Can the military save affirmative action?
As the Supreme Court’s justices were sparring with each other last month over use of racial preferences in school admissions policies, the Biden administration’s top litigator kept coming back to one point: Think of the troops.
Solicitor General Elizabeth Prelogar said if schools can’t enroll a diverse student body, the nation’s military won’t have the kind of leaders it needs to field, train and take into combat the world’s best fighting force.
“It is a critical national security imperative to attain diversity within the officer corps,” she told the justices. “And, at present, it’s not possible to achieve that diversity without race-conscious admissions, including at the nation’s service academies.”
That matters not just the academies, she said, but other schools with officer candidate training programs: Taking away affirmative action in academics means a less safe country.
The cases before the justices involved the admissions policies at Harvard University and the University of North Carolina which ask about race on their applications, and admit they use the answers to try to boost numbers of Black, Latino and Native American students.
A majority on the court appeared to be skeptical about preferences.
But Ms. Prelogar’s military argument gave them pause.
Justice Samuel A. Alito Jr. called it “something that we have to take very seriously.”
“You represent the entire executive branch, including the military, and we have to presume that you are reflecting the views of the military,” he told the solicitor general.
The argument over diversity and the military stretches back decades, with the services working to make themselves more inclusive to reflect the general civilian population.
A 2020 Department of Defense report found that the representation of Hispanic and Black service members was higher in the military than it was in the civilian population. But those minorities still weren’t well-represented within leadership and officer roles, according to the data.
Ms. Prelogar told the justices that the academies have tried ways to attract qualified minority students. That includes more outreach, allowing more nominations from certain congressional districts, and using other proxies like socioeconomics.
“West Point discovered that that would actually increase the number of White men at the academy,” she said. “And other race-neutral alternatives just don’t work in this context for the service academies.”

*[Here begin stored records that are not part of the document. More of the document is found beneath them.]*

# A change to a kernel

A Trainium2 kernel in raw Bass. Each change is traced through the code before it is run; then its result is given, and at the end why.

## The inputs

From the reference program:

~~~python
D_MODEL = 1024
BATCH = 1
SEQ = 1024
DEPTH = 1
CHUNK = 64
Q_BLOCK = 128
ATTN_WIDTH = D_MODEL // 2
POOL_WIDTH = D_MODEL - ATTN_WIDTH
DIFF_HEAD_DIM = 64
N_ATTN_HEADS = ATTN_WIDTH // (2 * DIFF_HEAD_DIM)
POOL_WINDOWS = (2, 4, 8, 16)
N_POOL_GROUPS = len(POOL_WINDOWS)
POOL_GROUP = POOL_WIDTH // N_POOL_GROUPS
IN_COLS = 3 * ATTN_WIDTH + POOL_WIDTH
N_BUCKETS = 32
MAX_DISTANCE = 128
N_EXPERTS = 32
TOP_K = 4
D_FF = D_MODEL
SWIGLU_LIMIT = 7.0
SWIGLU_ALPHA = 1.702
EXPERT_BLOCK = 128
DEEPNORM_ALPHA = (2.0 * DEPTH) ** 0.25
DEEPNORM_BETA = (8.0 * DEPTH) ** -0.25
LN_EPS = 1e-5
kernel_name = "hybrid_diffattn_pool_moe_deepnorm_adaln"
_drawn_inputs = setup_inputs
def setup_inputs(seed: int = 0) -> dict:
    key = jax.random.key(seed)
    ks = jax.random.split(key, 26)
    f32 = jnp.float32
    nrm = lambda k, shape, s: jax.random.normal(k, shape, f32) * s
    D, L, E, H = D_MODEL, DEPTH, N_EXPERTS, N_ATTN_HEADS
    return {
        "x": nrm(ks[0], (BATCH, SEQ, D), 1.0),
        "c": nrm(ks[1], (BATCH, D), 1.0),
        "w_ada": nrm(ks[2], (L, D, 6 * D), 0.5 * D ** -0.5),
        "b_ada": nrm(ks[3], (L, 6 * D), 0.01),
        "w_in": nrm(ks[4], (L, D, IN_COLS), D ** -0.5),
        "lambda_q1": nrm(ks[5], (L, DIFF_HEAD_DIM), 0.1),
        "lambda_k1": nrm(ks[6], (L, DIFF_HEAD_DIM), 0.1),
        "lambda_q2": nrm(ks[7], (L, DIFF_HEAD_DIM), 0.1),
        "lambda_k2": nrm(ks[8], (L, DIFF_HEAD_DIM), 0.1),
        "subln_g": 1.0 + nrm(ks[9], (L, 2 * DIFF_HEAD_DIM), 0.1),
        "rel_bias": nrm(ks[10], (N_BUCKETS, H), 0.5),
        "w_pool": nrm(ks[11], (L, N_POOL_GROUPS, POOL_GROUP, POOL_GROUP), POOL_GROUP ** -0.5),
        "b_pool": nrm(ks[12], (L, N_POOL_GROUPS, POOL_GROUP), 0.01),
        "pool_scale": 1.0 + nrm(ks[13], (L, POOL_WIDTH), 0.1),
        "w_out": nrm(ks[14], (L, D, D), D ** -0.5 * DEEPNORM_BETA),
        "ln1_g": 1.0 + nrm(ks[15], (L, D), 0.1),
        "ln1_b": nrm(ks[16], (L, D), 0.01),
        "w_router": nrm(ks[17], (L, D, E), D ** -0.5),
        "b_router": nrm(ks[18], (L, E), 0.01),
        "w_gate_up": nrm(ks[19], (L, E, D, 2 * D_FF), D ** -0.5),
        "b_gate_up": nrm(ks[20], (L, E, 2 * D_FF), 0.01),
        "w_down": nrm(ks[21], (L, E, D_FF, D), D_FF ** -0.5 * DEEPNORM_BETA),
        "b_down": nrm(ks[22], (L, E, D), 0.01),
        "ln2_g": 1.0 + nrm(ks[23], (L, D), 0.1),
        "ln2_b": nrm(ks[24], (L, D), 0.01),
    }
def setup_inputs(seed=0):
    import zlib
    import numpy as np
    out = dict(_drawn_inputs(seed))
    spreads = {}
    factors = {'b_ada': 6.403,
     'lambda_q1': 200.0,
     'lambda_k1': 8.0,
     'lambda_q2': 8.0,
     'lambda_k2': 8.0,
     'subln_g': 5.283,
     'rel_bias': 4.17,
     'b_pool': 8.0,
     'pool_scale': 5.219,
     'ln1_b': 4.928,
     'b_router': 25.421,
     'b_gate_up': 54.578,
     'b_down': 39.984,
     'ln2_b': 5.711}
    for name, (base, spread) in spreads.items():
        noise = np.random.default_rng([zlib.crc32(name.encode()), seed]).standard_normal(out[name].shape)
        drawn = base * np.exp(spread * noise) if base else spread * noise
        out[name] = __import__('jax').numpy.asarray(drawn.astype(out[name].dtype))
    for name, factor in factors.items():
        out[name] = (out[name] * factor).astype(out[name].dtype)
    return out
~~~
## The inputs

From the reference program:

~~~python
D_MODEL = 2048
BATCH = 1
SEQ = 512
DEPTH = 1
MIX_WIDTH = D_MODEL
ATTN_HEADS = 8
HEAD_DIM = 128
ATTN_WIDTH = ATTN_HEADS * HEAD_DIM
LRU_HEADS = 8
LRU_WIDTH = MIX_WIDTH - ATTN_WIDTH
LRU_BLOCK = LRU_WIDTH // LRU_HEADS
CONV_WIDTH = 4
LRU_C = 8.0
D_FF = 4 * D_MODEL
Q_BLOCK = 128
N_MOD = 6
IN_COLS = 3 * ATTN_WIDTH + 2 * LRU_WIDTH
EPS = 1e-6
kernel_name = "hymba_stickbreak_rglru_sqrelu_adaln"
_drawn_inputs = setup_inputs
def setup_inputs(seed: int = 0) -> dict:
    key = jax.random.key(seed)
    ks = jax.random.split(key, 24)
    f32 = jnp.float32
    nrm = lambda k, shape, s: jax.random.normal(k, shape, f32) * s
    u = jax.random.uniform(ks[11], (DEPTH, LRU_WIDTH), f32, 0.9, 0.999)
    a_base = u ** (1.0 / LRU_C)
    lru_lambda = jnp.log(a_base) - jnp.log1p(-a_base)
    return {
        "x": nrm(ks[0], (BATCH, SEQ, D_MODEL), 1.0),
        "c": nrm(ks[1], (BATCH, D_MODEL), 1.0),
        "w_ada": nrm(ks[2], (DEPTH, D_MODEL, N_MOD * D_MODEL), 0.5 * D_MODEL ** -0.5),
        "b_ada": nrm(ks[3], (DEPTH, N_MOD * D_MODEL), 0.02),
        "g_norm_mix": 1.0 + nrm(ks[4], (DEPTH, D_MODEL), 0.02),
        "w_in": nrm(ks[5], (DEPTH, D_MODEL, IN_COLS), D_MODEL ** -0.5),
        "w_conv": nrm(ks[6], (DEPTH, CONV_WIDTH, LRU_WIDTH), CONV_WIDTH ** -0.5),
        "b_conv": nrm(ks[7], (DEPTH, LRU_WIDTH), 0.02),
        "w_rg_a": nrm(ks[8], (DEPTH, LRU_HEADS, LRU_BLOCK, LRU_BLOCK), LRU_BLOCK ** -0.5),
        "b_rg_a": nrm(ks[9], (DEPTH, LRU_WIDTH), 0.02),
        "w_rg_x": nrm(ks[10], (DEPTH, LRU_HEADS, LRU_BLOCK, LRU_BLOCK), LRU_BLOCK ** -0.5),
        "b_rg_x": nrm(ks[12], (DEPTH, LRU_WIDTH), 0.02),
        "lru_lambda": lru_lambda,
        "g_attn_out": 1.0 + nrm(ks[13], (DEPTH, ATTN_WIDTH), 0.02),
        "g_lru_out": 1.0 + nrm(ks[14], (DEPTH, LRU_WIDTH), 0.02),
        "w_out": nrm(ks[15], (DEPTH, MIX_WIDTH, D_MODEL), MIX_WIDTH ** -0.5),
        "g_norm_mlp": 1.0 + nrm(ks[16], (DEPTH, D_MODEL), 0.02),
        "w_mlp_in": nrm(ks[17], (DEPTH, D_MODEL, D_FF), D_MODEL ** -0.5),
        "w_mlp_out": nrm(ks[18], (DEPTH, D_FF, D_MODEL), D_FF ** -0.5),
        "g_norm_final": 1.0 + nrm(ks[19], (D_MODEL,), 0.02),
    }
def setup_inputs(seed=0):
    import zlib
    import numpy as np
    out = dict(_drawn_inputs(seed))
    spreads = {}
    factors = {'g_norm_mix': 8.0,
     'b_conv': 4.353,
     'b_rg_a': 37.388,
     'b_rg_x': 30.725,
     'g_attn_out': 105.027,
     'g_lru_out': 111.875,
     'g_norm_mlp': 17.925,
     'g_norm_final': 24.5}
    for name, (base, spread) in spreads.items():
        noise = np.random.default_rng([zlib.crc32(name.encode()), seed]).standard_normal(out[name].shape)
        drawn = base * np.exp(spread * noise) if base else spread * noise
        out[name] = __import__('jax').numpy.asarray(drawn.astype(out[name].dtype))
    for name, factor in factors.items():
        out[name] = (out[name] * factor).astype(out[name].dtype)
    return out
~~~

Chief Justice John G. Roberts Jr. asked Ms. Prelogar if there should be a special policy for the academies.
“I would have thought that you might want to distinguish yourself in order to preserve arguments that are particularly applicable, if there are such arguments, to the service academies, rather than take the position here, which is you’re going to be bound by whatever we say with respect to the other universities,” he said.
The solicitor general did not take his invitation, saying that the national security argument for affirmative action goes beyond the academies.
She said more officers come from ROTC programs at regular schools than the academies, so they need diversity too.
Court watchers said Chief Justice Roberts may have been trying to signal a potential middle ground, and said there’s legal justification for that.
“There is precedent for a more relaxed standard — a more pro-governmental standard — when you’re dealing with national security matters and governmental affairs,” said Rod Smolla, president of Vermont Law and Graduate School. “There is this danger of this kind of two class military.”
Adam Feldman, a Supreme Court expert and creator of the Empirical SCOTUS blog, said Chief Justice Roberts seemed more open to a “restrained approach” than some of the other justices on the bench.
“There is a legitimate possibility that the Court will leave affirmative action in place for military academies while overturning it for other institutions. There appears to be a different diversity argument for those institutions,” he said.
Whether the military argument can save affirmative action more broadly remains to be seen.
But it was part of the justification in 2003, when the late Justice Sandra Day O’Connor delivered the court’s current framework for what’s allowed in racial preferences.
In upholding use of race as a potential plus factor in admissions, she quoted from a brief filed by former military officers who said the military “cannot achieve an officer corps that is both highly qualified and racially diverse unless the service academies and the ROTC used limited race-conscious recruiting and admissions policies.”
Those officers went even further, saying a strong military needed not only diverse recruitment, but they must be able to learn in a “racially diverse educational setting.”
This time around, a different group of former troops have stepped forward to argue the opposite.
Veterans for Fairness and Merit, a group of more than 600 former service members from various branches, said the officer corps is already diverse “to a substantial degree,” and continuing to recruit based on race is “antithetical to the ‘selfless servant,’ colorblind culture necessary for our military to prevail on the battlefield.”
“In short, officer racial preferences reduce combat effectiveness and weaken, rather than enhance, national security,” the former troops wrote.
The Supreme Court is expected to issue rulings in the cases by the end of June.